Jornal O Estado de SP em PDF, Quinta, 14 de Outubro de 2010

Termina drama de mineiros no Chile:
COPIAPÓ, CHILE- Terminou na noite desta quarta-feira, 13, o drama dos 33 mineiros chilenos e um boliviano que ficaram soterrados por 69 dias a 700 metros de profundidade em uma mina de ouro e cobre no norte do Chile. A mina de San José, no deserto do Atacama, sofreu um desabamento em 5 de agosto e soterrou os operários. O resgate que emocionou o mundo foi acompanhado em tempo real por milhares de familiares, mais de mil jornalistas e foi transmitido ao vivo para vários países.
A operação começou às 23h55 de terça, com a subida do mineiro Florencio Ávalos à superfície na cápsula Phoenix 2, decorada com as cores pátrias chilenas, e terminou às 21h56 de hoje, com a retirada de Luís Urzua, que liderou o grupo durante o tempo em que estiveram presos.
"Espero que isso nunca mais volte a acontecer", disse Urzua, marcando o fim da operação. "Obrigado a todos, obrigado a todos os socorristas, obrigado a todo o Chile".


"O parabenizo porque cumpriu com seu dever saindo por último, como faz um bom capitão", disse o presidente do Chile, Sebatián Piñera, depois de abraçar o mineiro.

"Quero diante de você agradecer aos milhares e milhares que trabalharam incansavelmente para que vocês estivessem aqui conosco", acrescentou o governante, entre aplausos da multidão e o famoso grito de comemoração do país: "Viva Chile mierda!".

Um a um, os mineiros foram saindo do abrigo. Cada resgate durava cerca de meia hora. Logo após deixarem a galeria que foi seu refúgio por dois meses, eles foram levados ao hospital de Copiapó. Mesmo após uma subida considerada arriscada pelos médicos, a maioria agradeceu as equipes de resgate, abraçou a família e alguns até deram declarações à imprensa. Segundo os médicos, a condição de saúde deles é boa.

Rochas de presente

Com um senso de humor que sobreviveu a dois meses de confinamento, Mário Sepulveda, o segundo a deixar a mina, abriu um bolso ao sair e entregou pedaços de rocha do fundo da mina ao presidente chileno e outros funcionários da equipe de resgate.
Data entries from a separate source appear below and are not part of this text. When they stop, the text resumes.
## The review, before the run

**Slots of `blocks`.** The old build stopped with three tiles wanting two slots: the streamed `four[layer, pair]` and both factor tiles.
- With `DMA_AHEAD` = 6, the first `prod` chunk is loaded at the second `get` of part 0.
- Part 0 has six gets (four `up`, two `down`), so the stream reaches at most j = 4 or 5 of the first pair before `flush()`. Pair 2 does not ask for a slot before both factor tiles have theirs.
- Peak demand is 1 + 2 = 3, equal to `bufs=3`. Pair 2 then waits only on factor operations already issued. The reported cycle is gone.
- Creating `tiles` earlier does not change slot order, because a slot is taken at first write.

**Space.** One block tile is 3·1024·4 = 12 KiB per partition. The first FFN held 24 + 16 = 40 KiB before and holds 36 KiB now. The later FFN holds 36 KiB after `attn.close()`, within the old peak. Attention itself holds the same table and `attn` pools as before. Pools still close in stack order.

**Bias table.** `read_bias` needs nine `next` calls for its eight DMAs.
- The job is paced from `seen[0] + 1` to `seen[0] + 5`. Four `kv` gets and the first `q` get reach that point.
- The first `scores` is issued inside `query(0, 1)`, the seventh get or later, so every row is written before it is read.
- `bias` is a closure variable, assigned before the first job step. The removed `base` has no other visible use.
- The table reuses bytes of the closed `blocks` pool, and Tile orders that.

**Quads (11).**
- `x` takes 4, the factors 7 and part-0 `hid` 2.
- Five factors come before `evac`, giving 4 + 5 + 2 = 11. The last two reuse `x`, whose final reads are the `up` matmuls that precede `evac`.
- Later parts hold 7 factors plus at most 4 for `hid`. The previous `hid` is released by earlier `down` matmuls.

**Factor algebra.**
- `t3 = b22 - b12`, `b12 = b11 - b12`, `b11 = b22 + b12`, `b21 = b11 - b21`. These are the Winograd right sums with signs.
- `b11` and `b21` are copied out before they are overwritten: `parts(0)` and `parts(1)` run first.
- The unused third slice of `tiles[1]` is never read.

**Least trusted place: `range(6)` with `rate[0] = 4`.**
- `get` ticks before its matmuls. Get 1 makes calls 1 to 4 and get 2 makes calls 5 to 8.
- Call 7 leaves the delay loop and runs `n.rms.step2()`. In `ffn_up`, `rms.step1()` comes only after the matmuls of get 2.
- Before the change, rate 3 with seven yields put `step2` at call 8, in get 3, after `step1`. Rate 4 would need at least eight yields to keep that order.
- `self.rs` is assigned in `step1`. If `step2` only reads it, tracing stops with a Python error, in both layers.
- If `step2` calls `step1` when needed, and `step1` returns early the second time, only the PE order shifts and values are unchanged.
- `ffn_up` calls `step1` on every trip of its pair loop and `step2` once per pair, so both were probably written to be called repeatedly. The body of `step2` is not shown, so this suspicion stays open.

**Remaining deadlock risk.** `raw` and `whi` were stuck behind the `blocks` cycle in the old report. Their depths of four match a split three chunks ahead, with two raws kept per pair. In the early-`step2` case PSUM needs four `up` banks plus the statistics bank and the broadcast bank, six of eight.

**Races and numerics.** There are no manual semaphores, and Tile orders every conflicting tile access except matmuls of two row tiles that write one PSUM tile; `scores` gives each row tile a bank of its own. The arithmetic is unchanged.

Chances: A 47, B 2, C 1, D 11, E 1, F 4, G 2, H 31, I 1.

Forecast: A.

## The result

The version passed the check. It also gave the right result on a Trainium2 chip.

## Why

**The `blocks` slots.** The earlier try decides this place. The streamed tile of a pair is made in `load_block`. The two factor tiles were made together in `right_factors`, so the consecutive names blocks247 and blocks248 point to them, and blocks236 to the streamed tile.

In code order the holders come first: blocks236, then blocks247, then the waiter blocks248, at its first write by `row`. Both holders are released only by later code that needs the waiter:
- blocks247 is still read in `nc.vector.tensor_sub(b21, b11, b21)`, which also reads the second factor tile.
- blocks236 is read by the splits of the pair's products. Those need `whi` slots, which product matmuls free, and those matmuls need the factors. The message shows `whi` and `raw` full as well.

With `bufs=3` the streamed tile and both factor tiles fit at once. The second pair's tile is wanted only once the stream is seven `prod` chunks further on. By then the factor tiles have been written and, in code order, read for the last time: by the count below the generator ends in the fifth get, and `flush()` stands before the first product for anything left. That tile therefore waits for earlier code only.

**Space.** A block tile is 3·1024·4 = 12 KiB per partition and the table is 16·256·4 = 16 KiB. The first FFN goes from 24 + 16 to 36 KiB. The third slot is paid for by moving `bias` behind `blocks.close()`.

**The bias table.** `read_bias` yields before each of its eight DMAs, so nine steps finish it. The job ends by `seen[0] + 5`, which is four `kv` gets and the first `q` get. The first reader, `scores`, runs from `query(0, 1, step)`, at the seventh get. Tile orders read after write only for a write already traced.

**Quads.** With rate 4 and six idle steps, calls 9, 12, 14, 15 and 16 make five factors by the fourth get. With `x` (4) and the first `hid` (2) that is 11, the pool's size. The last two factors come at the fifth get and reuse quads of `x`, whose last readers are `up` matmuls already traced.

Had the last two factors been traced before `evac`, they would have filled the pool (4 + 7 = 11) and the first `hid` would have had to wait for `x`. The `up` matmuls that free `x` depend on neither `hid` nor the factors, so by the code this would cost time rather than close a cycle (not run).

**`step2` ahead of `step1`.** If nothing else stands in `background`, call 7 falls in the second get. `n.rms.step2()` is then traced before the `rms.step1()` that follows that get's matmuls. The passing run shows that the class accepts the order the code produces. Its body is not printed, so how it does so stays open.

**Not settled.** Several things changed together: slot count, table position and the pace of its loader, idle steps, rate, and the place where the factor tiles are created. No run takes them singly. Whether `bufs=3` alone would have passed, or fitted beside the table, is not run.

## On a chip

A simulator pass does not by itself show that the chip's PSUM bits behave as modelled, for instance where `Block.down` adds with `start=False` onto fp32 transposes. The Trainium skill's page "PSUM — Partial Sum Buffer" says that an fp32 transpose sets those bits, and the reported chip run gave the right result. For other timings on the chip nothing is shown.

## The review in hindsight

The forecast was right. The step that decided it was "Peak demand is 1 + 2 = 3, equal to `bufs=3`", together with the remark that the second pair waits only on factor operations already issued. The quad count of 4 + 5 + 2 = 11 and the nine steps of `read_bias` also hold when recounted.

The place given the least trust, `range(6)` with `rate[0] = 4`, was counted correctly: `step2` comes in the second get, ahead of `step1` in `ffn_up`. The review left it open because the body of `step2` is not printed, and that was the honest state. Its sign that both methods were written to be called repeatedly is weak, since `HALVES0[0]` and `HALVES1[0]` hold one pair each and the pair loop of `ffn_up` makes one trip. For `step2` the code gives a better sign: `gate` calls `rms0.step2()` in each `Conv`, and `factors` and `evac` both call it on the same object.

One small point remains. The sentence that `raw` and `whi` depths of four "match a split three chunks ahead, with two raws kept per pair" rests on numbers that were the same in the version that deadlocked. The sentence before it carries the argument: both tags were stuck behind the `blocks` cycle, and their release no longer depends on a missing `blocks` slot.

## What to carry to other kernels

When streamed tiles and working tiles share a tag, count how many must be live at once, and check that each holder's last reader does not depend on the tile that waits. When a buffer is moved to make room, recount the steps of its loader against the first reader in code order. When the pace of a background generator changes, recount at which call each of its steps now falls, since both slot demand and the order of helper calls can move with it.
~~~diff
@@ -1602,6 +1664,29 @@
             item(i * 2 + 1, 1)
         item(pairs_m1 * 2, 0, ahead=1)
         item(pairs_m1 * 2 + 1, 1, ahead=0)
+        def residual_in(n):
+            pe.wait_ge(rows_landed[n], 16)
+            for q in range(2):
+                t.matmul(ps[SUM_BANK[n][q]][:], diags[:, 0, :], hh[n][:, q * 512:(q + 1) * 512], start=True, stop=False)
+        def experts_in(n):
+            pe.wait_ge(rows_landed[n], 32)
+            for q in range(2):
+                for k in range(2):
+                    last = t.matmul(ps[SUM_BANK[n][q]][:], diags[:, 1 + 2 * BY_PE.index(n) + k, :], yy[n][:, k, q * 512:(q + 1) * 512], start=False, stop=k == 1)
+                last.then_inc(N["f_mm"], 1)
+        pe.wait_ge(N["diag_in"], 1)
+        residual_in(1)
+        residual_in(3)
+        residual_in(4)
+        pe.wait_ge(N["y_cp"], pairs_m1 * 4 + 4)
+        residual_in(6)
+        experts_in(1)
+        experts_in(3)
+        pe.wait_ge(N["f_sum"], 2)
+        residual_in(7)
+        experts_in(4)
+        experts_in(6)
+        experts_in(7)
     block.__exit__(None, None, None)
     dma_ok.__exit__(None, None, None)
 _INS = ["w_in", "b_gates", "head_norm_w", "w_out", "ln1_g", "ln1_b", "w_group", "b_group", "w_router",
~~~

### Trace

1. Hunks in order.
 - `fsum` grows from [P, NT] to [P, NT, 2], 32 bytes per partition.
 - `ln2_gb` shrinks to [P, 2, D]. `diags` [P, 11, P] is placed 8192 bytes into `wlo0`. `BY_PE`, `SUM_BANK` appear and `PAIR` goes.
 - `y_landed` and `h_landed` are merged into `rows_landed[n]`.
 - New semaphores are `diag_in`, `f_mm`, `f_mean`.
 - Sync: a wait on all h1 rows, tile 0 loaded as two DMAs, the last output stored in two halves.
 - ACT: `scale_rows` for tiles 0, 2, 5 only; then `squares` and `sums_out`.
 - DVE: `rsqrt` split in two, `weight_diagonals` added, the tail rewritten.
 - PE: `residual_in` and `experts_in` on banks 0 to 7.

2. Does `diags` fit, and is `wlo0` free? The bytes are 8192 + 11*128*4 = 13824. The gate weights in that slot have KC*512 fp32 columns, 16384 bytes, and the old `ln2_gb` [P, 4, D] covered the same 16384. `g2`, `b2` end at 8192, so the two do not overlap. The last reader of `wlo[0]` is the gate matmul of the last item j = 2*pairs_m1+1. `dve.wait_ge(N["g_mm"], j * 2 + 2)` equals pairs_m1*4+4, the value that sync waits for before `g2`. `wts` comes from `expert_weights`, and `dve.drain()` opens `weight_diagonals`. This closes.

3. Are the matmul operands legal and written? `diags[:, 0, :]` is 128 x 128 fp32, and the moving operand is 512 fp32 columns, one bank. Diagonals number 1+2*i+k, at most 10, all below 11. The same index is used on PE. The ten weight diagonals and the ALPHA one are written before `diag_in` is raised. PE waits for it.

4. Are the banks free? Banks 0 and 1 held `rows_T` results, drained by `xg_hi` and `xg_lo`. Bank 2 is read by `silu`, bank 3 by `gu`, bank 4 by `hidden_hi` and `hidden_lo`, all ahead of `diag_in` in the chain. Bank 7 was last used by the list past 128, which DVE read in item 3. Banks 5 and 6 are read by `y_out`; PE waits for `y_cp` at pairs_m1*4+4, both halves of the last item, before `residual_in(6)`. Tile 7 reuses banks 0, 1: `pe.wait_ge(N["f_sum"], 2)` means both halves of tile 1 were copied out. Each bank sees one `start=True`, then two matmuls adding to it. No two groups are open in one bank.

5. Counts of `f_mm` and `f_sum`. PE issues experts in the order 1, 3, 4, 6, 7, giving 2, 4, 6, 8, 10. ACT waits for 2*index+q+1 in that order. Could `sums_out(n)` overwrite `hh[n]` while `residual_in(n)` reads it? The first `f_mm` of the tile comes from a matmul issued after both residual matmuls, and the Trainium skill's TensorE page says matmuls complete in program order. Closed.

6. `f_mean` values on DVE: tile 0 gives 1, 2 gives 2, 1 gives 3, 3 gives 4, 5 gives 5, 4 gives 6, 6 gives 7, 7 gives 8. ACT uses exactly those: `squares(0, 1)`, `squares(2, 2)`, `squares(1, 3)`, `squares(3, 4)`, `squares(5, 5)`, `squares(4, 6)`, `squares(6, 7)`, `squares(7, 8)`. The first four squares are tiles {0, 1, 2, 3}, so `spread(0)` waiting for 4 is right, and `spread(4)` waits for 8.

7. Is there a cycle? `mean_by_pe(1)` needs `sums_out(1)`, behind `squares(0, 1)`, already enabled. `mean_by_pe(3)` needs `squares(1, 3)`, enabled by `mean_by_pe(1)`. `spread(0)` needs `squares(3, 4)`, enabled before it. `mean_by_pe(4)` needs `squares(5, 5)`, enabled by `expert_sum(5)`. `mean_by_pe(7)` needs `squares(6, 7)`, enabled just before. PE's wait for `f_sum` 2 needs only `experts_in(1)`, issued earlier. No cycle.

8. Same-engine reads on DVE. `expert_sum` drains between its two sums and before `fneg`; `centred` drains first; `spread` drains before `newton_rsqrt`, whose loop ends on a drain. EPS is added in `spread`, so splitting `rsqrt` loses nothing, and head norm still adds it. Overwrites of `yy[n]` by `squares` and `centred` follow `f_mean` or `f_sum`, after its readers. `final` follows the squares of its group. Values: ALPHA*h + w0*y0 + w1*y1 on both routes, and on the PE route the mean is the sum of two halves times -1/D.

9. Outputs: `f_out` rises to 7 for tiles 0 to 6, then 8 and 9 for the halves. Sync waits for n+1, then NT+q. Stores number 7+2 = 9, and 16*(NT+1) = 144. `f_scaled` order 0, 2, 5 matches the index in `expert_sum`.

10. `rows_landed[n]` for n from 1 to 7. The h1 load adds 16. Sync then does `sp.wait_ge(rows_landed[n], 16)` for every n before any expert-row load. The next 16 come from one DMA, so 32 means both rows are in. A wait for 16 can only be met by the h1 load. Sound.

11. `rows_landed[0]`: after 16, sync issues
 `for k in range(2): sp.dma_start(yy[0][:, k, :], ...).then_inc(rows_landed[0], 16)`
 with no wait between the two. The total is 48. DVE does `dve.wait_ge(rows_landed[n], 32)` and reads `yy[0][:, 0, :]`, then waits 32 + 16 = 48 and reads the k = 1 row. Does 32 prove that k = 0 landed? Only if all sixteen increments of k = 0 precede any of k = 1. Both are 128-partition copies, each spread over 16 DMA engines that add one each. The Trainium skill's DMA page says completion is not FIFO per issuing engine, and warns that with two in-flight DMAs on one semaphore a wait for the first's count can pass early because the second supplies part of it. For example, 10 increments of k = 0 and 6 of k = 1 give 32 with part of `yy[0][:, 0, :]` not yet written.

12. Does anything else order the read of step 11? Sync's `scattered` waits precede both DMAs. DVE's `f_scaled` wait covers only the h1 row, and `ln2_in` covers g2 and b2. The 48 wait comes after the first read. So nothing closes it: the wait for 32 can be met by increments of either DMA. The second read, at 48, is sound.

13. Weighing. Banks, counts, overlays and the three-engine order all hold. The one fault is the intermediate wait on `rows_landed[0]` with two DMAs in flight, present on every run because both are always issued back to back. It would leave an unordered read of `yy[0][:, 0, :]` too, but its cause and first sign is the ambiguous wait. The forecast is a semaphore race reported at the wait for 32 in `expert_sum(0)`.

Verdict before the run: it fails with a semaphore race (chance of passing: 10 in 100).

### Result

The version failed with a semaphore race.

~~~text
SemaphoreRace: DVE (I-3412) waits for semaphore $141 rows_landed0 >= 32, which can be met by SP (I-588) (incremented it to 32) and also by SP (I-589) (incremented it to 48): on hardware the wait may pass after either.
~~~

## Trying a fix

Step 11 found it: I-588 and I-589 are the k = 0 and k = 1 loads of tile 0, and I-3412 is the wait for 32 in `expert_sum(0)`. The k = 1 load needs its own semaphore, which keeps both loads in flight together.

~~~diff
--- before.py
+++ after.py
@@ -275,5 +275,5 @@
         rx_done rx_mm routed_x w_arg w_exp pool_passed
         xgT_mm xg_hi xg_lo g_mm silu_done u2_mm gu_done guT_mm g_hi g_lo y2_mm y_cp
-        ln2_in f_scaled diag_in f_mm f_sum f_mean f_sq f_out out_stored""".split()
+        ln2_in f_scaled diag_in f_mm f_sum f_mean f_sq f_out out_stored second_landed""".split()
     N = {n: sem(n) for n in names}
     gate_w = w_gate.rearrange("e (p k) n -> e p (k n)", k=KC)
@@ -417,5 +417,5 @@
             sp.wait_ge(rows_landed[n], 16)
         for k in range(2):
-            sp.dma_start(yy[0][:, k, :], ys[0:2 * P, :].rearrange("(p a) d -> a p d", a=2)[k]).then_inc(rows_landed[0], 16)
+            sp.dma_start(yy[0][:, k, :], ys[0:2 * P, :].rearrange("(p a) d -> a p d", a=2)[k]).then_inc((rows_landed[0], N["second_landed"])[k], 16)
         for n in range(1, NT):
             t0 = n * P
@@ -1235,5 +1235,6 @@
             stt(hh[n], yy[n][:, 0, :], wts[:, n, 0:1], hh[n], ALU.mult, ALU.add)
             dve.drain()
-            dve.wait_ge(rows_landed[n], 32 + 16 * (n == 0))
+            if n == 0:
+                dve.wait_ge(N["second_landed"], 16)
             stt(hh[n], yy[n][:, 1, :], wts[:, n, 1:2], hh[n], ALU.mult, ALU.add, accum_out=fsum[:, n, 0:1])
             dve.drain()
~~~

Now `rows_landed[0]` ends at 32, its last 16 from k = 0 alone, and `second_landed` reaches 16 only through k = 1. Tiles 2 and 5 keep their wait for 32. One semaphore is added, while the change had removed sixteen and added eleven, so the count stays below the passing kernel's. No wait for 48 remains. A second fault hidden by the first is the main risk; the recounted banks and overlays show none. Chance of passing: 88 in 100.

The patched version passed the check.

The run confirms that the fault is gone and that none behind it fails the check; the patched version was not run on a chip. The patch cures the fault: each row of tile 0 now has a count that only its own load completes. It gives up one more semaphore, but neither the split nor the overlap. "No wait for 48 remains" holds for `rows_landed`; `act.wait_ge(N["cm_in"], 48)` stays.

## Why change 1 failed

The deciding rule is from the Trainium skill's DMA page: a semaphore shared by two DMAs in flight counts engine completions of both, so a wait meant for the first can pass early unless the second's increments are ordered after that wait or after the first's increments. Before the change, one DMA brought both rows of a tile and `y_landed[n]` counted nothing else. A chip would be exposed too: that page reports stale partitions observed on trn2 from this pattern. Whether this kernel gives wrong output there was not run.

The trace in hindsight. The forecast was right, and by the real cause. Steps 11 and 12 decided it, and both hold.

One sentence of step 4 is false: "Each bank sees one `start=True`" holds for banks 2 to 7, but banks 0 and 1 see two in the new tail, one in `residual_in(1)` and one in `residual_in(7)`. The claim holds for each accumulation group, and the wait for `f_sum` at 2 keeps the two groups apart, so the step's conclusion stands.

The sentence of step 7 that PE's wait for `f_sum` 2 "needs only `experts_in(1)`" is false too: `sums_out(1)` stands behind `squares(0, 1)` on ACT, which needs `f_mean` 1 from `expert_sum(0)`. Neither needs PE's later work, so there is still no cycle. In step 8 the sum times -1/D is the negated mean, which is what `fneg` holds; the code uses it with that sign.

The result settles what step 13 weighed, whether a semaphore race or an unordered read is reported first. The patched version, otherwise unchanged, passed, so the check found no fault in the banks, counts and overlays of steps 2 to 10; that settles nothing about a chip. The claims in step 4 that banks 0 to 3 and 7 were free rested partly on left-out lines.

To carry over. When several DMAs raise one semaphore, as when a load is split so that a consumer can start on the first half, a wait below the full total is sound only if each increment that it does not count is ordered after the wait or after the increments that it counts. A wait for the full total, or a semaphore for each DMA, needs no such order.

"Estive com Deus e com o diabo, me disputaram, mas Deus me ganhou. Ele agarrou a minha melhor mão", disse Sepúlveda horas depois, rodeado de familiares, em declarações transmitidas pela televisão estatal chilena.

Embaixadinhas

"Foi a partida mais dura da minha vida", disse Franklin Lobos, o 27º a ser resgatado, um ex-jogador profissional que chegou a disputar a Copa Libertadores e demonstrou suas habilidades dos velhos tempos fazendo embaixadinhas logo após sair da cápsula.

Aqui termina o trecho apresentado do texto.